"This year, Mark Zuckerberg is planning to write the kind of corporate check that can change a company's personality. On Wednesday, Meta $META delivered a monster quarter - about $59.9 billion in revenue and $8.88 in EPS - and then budgeted 2026 like it plans to buy the future in bulk: $115 billion to $135 billion in capex, plus expenses heading toward $169 billion, as Meta keeps working to turn "superintelligence" into a procurement problem."
"Shares initially jumped about 10% in after-hours trading as investors digested the heady combination of stronger-than-expected results and an exceedingly bullish near-term revenue outlook - even with a spending plan that reads like an infrastructure bond prospectus. Wall Street may happily applaud a beat, but it will pay for a story - and Meta handed it one: strong advertising now, enormous AI buildout next, and enough confidence to promise that operating income in 2026 will land above 2025 even after the spending step-up."

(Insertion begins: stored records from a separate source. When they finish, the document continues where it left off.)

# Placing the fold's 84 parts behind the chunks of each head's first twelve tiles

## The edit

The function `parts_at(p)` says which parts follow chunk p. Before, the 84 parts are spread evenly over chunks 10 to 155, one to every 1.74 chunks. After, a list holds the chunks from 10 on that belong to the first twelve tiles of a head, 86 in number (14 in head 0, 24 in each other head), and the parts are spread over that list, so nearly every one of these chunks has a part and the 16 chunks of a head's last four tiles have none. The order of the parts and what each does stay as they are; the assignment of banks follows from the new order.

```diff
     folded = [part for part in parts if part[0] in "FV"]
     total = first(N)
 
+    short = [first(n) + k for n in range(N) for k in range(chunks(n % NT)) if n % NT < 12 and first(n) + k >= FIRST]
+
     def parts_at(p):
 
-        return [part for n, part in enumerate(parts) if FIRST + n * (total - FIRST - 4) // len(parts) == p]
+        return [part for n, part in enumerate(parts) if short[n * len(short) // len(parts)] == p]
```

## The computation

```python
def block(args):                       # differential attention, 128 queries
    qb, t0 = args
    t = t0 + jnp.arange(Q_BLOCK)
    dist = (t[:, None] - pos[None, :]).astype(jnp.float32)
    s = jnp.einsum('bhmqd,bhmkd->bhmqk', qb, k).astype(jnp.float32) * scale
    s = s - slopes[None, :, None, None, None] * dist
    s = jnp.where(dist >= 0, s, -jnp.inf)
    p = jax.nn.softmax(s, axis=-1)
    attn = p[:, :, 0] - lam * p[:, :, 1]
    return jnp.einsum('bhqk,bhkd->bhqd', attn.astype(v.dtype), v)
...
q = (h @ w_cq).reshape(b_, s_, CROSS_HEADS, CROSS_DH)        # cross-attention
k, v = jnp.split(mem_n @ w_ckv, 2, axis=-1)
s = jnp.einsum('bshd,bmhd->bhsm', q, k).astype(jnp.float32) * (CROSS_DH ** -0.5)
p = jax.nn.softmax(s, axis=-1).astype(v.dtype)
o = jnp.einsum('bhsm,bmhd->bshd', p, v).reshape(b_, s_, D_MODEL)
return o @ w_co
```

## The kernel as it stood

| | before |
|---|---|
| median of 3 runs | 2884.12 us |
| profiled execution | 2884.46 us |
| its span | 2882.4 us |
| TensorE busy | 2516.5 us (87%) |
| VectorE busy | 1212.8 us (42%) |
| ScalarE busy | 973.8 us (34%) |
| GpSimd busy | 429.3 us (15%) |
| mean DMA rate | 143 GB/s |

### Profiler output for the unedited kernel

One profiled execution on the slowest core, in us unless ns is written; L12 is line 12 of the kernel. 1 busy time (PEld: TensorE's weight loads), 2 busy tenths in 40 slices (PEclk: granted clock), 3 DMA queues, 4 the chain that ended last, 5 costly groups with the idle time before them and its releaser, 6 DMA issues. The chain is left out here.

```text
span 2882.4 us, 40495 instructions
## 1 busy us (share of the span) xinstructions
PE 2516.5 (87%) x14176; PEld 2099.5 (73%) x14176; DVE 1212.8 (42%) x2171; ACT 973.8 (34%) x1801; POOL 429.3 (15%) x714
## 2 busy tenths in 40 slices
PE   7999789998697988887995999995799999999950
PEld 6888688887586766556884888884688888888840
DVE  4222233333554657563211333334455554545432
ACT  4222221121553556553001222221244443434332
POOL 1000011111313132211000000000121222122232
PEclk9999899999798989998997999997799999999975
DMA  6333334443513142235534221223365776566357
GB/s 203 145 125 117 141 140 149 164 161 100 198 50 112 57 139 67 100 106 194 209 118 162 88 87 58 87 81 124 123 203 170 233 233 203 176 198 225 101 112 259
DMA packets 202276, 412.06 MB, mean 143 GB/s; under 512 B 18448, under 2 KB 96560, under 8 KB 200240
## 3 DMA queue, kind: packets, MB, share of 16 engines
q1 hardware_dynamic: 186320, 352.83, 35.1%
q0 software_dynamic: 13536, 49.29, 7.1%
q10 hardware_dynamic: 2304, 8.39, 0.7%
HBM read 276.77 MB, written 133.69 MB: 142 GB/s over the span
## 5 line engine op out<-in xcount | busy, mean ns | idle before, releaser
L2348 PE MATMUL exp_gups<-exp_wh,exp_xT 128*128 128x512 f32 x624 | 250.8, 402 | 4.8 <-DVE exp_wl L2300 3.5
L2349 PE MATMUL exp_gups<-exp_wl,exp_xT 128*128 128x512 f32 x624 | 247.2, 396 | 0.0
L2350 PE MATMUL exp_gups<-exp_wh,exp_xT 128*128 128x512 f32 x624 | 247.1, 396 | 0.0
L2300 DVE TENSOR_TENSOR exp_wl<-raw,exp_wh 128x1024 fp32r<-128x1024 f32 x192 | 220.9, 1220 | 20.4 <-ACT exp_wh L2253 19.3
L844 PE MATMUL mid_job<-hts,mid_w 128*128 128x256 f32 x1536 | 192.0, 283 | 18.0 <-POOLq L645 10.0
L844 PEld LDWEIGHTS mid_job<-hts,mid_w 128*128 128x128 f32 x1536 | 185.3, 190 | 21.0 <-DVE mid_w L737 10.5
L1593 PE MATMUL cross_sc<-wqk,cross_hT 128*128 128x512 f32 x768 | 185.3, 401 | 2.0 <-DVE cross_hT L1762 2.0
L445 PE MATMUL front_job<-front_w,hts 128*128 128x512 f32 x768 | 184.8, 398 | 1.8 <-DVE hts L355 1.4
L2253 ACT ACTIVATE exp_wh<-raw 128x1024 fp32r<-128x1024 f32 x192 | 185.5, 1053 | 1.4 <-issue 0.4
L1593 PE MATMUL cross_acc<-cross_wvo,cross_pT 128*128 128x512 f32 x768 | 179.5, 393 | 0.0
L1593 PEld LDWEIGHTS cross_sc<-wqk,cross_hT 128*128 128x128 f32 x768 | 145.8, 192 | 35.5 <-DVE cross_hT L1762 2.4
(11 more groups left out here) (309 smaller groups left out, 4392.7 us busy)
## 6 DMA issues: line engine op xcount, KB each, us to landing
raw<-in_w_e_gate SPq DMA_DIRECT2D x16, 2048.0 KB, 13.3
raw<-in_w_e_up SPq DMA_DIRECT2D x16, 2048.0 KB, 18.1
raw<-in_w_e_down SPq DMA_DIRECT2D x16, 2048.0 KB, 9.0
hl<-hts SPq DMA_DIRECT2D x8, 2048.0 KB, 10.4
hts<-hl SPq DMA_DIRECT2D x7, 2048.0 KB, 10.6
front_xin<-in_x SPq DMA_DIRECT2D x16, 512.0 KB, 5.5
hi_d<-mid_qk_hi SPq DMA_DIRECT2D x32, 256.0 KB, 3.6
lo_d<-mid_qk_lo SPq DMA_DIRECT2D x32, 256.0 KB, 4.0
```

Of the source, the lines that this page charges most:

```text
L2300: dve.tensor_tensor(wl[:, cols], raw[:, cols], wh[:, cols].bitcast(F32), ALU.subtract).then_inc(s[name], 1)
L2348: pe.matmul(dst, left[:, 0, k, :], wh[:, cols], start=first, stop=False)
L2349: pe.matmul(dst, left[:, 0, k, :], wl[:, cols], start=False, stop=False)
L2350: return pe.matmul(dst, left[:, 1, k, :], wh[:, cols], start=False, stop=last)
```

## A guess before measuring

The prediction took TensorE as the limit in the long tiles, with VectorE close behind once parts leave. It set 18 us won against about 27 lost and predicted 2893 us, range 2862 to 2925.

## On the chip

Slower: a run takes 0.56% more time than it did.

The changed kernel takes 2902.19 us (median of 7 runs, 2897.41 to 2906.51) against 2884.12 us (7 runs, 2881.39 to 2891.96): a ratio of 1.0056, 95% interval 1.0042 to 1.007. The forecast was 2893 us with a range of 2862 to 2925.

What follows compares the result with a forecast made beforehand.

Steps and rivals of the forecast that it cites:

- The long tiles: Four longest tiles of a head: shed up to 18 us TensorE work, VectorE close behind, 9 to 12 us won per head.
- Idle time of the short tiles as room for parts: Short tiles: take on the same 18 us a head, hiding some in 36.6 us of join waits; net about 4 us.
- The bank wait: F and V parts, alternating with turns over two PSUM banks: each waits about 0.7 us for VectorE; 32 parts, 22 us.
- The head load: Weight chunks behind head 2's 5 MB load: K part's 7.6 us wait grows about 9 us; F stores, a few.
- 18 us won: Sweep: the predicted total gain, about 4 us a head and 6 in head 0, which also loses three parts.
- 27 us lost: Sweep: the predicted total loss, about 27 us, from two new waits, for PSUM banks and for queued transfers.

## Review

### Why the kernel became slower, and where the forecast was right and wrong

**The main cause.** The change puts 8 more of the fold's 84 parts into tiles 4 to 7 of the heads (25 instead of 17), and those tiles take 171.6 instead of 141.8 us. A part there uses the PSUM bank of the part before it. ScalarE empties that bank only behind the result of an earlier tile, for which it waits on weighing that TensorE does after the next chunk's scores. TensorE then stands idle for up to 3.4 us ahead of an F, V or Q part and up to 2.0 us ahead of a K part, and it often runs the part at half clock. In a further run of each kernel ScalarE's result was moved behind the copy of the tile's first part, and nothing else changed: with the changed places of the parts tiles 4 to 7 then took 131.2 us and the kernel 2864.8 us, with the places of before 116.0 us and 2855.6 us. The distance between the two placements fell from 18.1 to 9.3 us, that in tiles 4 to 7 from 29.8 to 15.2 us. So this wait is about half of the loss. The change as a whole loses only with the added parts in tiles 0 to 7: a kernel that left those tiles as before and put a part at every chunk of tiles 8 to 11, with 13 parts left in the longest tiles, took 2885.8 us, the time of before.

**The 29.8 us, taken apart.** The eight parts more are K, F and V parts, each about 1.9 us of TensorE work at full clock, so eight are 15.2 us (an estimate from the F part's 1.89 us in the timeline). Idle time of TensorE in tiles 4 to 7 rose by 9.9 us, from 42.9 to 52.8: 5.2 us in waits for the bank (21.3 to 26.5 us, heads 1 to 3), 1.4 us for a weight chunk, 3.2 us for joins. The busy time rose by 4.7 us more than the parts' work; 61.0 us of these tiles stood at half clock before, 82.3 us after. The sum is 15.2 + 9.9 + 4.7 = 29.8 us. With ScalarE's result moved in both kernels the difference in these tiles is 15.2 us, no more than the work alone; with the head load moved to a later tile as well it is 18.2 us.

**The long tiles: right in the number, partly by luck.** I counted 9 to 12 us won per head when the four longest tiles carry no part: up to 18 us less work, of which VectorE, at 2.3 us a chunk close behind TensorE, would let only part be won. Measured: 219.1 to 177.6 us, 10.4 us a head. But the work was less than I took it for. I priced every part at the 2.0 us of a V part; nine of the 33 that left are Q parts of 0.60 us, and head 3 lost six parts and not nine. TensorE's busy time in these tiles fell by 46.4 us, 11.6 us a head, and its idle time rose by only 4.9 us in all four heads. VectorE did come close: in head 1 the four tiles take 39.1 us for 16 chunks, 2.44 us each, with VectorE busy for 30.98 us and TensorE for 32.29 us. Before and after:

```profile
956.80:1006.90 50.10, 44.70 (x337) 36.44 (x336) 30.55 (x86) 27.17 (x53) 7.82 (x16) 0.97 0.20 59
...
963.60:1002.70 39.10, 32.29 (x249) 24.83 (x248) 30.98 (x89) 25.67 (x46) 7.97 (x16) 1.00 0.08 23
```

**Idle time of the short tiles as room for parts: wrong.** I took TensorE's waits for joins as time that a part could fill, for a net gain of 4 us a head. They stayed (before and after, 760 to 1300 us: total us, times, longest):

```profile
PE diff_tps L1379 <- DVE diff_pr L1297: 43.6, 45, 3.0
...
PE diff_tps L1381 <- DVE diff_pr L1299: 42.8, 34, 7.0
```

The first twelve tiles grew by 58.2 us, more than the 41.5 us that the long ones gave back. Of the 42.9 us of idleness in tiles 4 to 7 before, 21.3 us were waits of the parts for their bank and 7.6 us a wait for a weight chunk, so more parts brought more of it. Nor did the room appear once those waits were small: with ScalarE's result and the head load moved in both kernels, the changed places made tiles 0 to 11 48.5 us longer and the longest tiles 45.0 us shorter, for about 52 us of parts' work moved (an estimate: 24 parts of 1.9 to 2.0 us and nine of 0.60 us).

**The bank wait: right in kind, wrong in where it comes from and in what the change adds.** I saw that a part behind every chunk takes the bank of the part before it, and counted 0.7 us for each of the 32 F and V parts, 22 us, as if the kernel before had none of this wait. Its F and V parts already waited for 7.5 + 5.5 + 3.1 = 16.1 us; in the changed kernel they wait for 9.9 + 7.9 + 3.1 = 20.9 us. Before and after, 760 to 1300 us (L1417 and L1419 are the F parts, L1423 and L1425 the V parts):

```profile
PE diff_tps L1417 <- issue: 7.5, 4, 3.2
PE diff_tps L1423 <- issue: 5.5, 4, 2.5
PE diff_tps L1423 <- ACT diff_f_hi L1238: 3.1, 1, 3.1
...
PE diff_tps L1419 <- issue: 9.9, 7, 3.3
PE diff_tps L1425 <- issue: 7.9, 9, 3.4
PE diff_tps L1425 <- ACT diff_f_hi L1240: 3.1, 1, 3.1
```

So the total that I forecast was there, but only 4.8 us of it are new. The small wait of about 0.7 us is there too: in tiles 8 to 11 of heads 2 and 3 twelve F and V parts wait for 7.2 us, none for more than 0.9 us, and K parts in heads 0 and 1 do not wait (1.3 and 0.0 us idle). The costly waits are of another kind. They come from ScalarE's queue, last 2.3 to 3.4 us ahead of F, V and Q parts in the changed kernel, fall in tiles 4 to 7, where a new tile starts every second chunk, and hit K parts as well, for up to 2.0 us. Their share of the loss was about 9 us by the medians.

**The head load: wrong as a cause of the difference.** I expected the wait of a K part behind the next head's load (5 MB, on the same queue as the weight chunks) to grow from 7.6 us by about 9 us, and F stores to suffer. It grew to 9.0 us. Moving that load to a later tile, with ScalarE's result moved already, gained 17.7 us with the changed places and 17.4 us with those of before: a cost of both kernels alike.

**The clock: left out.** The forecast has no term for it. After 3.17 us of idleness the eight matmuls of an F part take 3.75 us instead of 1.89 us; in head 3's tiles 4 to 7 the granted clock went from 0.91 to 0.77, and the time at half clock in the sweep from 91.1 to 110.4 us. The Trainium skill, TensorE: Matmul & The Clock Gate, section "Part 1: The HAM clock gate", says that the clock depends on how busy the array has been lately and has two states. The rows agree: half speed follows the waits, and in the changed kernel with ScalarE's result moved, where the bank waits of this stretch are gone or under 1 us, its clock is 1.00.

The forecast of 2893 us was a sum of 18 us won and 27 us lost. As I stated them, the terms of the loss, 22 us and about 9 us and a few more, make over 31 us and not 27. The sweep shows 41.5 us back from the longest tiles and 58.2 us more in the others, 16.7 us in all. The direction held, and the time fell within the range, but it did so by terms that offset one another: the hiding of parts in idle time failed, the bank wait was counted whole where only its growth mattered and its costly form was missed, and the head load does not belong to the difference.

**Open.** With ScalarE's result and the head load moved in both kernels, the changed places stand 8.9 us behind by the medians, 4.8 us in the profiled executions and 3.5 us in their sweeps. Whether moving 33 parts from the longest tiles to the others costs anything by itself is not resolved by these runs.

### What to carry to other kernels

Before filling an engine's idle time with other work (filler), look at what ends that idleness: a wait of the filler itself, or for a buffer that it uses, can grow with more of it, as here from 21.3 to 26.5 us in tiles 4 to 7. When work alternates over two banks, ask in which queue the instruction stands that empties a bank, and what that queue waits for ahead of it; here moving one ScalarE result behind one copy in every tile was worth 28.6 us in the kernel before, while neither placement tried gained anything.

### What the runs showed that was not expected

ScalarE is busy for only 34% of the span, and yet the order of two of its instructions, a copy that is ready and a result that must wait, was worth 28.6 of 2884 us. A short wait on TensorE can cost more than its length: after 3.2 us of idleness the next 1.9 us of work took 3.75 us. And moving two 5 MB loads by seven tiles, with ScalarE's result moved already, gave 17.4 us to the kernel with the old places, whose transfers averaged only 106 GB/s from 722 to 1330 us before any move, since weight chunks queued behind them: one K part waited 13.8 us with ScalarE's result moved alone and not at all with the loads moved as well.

Meta reported roughly $59.9 billion in revenue and $8.88 in EPS. The company budgeted $115 billion to $135 billion in 2026 capital expenditures and expects expenses toward $169 billion. The spending plan is presented as an AI and infrastructure buildout aimed at advancing personal superintelligence. Shares jumped about 10% after hours on the stronger-than-expected results and a bullish near-term revenue outlook. Q1 revenue guidance of $53.5 billion to $56.5 billion topped many expectations. The company forecasts operating income in 2026 above 2025 even after the planned spending increase. An October warning about larger 2026 capex without numbers previously triggered an about 8% after-hours stock decline.